Pada tahap Prototype, dibuat contoh atau rancangan awal produk ekoenzim dengan memanfaatkan limbah organik rumah tangga, terutama kulit buah dan sisa sayuran. Limbah tersebut dikumpulkan, kemudian dicampurkan dengan air dan gula merah atau molase dalam wadah yang bersih dan tertutup. Wadah diberi label yang mencantumkan bahan serta tanggal pembuatan agar proses fermentasi dapat dipantau.

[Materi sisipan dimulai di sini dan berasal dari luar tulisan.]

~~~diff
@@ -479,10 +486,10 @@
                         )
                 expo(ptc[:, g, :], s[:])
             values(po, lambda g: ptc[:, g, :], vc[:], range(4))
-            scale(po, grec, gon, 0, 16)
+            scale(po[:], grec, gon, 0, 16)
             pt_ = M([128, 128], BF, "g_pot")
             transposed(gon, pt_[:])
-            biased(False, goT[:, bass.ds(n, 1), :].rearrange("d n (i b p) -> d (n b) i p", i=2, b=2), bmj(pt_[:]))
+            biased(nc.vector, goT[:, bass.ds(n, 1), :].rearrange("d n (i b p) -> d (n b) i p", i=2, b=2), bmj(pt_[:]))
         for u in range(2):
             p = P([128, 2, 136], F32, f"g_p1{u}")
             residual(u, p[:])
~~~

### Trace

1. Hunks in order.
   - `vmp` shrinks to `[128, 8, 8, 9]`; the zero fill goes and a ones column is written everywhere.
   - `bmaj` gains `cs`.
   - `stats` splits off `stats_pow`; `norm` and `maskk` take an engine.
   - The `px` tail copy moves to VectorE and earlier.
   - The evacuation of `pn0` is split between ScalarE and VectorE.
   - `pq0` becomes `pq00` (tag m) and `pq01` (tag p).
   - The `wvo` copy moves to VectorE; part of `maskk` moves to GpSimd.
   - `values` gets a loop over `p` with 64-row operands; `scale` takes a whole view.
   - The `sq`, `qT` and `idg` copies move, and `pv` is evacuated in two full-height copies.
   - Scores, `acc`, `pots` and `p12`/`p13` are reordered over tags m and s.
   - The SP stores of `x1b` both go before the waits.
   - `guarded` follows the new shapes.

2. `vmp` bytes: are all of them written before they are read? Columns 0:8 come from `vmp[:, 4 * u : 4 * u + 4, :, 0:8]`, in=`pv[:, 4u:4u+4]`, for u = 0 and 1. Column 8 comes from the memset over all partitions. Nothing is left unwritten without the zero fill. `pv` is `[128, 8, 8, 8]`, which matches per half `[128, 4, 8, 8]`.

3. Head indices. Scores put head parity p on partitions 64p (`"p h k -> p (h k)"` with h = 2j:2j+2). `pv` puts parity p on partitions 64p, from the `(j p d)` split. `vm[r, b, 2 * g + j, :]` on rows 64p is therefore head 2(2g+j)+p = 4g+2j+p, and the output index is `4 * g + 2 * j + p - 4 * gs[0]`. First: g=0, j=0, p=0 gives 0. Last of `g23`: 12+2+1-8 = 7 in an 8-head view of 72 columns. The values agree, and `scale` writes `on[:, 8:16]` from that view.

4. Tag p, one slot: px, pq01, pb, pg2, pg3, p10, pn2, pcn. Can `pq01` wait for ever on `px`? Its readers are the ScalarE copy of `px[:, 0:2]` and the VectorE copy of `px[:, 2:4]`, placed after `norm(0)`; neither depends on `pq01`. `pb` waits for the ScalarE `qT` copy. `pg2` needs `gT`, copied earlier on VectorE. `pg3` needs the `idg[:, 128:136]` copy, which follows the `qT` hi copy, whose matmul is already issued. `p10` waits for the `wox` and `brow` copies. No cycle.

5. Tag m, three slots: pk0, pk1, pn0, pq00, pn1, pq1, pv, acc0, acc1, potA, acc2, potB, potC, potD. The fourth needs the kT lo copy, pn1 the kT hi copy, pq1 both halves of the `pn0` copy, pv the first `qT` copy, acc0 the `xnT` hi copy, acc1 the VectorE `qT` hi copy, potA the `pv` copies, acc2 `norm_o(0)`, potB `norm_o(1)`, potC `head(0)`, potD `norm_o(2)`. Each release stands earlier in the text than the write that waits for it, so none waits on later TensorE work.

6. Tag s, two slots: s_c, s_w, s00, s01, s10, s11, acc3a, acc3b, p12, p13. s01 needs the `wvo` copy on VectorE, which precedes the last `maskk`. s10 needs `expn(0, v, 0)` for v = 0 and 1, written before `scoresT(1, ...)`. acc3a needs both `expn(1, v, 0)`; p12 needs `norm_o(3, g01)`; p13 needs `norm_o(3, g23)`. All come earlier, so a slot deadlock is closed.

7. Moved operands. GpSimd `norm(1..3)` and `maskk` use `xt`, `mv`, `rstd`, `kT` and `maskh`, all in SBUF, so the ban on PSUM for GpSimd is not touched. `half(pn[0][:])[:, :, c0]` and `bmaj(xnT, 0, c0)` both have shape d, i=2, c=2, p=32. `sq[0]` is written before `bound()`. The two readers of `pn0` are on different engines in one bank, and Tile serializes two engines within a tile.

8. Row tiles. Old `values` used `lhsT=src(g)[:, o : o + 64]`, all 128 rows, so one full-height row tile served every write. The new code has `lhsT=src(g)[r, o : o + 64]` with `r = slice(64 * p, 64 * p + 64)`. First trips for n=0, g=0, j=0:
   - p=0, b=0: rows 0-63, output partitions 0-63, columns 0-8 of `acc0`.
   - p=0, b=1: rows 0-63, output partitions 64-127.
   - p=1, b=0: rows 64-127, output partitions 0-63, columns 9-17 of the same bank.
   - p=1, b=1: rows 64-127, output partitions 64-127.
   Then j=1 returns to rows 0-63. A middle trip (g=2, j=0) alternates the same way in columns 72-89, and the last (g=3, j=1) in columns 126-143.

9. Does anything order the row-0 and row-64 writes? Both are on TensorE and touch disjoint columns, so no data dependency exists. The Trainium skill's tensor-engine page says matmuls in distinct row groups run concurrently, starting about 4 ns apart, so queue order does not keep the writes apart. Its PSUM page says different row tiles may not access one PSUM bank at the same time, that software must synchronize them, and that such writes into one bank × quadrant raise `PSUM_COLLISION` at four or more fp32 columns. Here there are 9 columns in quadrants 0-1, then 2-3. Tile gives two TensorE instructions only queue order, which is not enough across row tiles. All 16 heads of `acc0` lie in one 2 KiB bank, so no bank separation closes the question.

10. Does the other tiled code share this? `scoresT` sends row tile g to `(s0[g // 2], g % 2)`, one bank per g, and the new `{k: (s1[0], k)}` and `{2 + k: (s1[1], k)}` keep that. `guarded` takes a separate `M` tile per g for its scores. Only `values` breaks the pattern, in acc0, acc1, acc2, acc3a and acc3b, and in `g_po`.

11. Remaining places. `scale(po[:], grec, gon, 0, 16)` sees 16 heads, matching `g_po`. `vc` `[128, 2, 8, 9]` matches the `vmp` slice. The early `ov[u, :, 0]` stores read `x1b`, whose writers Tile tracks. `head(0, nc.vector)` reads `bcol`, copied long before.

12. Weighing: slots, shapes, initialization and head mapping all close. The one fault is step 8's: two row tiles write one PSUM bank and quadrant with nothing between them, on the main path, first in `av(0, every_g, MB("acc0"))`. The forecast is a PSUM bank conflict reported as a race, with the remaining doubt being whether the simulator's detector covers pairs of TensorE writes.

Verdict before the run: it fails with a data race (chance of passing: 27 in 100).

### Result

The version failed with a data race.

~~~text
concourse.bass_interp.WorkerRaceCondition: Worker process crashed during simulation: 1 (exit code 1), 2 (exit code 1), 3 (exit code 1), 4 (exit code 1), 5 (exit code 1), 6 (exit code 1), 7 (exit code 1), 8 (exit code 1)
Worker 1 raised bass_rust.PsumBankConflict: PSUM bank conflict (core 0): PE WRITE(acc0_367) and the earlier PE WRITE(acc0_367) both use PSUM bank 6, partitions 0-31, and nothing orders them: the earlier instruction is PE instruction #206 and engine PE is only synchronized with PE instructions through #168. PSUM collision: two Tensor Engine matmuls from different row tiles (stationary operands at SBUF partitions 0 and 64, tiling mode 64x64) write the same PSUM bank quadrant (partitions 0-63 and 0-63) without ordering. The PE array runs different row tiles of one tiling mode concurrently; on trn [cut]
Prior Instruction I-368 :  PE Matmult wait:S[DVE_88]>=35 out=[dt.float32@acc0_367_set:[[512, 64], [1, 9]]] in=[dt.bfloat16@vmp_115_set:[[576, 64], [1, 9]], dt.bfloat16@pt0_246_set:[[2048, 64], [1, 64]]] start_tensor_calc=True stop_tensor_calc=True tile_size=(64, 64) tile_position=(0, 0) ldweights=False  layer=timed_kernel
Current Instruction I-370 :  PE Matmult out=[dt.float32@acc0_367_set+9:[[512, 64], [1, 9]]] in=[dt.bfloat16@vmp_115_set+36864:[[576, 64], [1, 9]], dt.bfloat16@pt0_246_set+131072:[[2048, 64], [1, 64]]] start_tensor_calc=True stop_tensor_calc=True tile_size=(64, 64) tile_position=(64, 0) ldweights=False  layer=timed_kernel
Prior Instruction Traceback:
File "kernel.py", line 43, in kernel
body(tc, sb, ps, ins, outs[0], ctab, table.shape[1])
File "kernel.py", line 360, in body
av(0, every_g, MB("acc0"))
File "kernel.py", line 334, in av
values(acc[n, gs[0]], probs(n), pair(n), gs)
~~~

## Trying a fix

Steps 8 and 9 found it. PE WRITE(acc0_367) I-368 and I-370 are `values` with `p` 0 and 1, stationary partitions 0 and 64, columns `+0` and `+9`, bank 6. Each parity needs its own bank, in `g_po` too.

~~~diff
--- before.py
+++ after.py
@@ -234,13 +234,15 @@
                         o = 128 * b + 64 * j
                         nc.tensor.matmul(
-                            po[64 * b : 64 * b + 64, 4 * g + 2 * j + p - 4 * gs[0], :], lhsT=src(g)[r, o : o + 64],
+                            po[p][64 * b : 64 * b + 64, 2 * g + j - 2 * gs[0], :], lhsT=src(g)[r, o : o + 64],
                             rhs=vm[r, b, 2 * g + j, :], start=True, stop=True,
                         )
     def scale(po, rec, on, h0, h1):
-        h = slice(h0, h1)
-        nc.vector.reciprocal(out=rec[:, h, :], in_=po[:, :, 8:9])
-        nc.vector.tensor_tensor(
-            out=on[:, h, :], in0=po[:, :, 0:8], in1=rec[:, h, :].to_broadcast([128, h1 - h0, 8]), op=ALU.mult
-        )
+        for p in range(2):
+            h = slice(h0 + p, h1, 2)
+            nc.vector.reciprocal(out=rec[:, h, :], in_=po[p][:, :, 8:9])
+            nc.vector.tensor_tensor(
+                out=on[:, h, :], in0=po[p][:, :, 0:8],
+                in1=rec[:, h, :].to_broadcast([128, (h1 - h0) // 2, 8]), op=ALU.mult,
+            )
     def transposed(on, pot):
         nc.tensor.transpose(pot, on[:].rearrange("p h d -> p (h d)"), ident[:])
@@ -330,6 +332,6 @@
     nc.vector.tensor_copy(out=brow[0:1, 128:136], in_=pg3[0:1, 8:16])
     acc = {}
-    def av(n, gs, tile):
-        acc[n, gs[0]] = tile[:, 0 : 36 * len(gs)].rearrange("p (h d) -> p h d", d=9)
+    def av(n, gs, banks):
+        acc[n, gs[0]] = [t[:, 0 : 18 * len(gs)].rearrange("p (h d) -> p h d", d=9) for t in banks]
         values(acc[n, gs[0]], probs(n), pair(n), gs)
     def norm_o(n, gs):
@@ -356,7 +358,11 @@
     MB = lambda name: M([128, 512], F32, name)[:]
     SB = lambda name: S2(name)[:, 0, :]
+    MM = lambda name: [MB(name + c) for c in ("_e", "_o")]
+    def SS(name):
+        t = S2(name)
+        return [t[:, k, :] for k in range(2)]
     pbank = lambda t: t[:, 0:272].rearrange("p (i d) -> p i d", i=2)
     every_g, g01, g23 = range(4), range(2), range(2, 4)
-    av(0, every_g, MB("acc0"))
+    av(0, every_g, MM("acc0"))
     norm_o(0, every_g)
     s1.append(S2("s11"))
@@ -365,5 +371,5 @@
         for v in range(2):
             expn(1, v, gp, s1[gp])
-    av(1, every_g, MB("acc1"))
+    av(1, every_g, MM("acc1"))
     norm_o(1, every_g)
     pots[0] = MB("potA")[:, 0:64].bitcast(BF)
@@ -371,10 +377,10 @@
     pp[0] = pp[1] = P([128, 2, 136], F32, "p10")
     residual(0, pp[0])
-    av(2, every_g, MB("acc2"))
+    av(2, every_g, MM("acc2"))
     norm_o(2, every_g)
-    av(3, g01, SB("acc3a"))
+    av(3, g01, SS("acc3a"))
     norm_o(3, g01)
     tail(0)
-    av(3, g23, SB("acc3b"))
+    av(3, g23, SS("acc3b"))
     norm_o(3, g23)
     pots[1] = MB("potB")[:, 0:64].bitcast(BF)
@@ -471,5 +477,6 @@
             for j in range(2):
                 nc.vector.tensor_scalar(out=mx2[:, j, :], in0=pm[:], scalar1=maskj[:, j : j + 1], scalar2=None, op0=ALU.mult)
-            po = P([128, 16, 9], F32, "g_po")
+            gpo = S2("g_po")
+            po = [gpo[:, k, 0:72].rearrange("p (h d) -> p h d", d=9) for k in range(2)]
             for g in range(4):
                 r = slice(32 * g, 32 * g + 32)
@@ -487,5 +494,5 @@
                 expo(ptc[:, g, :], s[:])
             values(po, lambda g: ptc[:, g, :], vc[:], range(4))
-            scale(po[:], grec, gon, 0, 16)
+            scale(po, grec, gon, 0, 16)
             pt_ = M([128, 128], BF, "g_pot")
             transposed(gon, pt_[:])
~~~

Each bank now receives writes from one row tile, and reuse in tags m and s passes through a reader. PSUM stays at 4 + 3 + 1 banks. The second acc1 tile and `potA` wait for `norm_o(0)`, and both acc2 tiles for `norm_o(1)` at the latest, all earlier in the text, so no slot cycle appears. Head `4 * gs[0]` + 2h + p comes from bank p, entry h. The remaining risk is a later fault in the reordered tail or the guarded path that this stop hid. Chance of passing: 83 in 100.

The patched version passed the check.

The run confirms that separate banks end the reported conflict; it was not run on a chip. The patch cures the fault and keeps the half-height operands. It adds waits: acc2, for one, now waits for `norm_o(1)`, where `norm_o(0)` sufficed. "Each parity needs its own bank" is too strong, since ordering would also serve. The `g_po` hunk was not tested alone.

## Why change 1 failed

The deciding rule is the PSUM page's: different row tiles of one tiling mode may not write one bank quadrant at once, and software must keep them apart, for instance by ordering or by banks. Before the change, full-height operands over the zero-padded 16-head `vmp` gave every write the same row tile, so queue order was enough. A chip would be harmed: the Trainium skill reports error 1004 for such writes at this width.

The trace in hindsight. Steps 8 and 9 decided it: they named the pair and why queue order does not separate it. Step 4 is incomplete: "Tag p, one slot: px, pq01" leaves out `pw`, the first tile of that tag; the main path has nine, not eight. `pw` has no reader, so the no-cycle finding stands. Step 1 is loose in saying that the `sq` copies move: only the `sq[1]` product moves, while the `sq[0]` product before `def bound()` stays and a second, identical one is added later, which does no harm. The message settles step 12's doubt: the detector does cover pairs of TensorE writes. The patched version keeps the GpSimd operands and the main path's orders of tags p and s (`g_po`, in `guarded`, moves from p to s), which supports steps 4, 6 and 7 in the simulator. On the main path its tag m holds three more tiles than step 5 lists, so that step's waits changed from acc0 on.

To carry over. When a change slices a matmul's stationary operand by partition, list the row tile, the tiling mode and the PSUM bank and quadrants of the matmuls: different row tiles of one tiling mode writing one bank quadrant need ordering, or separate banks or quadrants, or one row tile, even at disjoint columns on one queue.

Prototipe ini dibuat untuk melihat apakah limbah organik yang biasanya dibuang dapat diolah menjadi produk yang lebih bermanfaat. Selama proses fermentasi, perubahan warna, aroma, dan kondisi larutan diamati secara berkala. Hasil pengamatan tersebut kemudian digunakan untuk mengetahui kekurangan dari prototipe dan menentukan perbaikan yang diperlukan.


Melalui pembuatan prototipe ini, diharapkan ekoenzim dapat menjadi salah satu alternatif sederhana dalam mengurangi limbah organik serta meningkatkan kesadaran masyarakat untuk memanfaatkan kembali sisa bahan organik yang ada di lingkungan.